A: To apply the property of radicals, you need to factor the expression under the radical sign into its prime factors. Then, take the square root of each factor separately and combine them.

Q: What is the difference between $\sqrt{x^4}$ and $x^2$?

A: $\sqrt{x^4}$ and $x^2$ are not the same thing. $\sqrt{x^4}$ is the square root of $x^4$, which is equal to $x^2$. However, $x^2$ is simply $x$ squared, not the square root of $x$.

Q: How do I simplify a radical expression?

A: To simplify a radical expression, you need to apply the property of radicals and simplify each radical separately. You can use the following steps:

1. Factor the expression under the radical sign into its prime factors.
2. Take the square root of each factor separately.
3. Combine the simplified radicals.

Q: What is the correct simplification of $\sqrt{75 x^5 y^8}$?

A: The correct simplification of $\sqrt{75 x^5 y^8}$ is $5 x^2 y^4 \sqrt{3 x}$.

Q: What are some common mistakes to avoid when simplifying algebraic expressions?

A: Some common mistakes to avoid when simplifying algebraic expressions include:

• Incorrectly applying the property of radicals.
• Failing to simplify each radical.
• Not combining the simplified radicals correctly.

Q: How can I practice simplifying algebraic expressions?

A: You can practice simplifying algebraic expressions by trying the following problems:

• Simplify the expression $\sqrt{16 x^6 y^9}$.
• Simplify the expression $\sqrt{9 x^4 y^7}$.
• Simplify the expression $\sqrt{25 x^3 y^5}$.

Q: What are some real-world applications of simplifying algebraic expressions?

A: Simplifying algebraic expressions has many real-world applications, including:

• Calculating distances and velocities in physics.
• Modeling population growth and decay in biology.
• Solving optimization problems in economics.

Conclusion

In conclusion, simplifying algebraic expressions is a crucial skill in mathematics.
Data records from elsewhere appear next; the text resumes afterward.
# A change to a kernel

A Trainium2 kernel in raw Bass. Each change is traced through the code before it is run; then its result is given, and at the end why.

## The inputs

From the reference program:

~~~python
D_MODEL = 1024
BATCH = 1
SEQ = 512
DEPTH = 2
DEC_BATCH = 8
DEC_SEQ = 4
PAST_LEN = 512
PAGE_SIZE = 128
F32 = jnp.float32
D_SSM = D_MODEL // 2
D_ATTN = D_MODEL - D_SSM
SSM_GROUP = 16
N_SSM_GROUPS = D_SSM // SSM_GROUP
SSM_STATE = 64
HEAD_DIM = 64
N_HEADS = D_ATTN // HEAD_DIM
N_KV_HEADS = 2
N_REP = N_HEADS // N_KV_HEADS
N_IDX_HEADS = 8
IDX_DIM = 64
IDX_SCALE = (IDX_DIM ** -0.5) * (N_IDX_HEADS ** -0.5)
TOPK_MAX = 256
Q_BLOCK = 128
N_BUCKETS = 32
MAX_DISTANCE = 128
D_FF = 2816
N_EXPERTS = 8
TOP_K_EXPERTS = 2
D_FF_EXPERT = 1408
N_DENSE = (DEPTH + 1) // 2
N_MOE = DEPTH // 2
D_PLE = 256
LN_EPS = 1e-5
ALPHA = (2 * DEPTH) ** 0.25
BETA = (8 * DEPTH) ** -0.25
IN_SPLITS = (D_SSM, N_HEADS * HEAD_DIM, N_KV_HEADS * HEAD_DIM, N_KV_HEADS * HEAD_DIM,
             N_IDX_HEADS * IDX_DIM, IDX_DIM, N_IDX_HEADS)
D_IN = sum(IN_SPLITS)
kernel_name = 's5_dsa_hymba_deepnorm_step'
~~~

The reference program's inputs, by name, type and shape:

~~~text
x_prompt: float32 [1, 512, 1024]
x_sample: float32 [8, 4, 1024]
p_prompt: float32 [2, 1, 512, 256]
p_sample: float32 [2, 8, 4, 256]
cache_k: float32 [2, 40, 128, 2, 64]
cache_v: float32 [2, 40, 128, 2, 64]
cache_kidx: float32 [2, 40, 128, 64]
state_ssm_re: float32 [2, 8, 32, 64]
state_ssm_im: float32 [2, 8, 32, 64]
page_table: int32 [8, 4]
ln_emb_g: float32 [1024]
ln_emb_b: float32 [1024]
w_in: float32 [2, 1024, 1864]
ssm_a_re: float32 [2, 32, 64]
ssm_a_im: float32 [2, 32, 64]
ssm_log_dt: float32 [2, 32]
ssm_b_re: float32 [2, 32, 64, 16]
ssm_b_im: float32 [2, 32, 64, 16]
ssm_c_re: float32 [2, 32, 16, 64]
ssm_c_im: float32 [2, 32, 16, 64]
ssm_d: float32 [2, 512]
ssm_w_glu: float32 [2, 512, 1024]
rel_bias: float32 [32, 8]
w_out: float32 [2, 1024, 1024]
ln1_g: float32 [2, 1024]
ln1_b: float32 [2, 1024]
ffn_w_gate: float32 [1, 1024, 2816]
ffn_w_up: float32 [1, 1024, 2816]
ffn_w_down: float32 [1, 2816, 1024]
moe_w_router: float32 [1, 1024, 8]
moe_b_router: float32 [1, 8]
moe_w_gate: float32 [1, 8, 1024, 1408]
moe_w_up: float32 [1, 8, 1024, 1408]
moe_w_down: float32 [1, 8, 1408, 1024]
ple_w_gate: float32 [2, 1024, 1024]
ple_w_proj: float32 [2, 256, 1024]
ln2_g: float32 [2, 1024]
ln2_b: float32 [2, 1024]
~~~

By understanding the properties of radicals and applying them correctly, you can simplify expressions like $\sqrt{75 x^5 y^8}$. Remember to avoid common mistakes and practice simplifying expressions to improve your skills.

Additional Resources

For more information on simplifying algebraic expressions, check out the following resources:

• Khan Academy: Simplifying Radical Expressions
• Mathway: Simplifying Radical Expressions
• Wolfram Alpha: Simplifying Radical Expressions

By using these resources, you can improve your skills in simplifying algebraic expressions and apply them to real-world problems.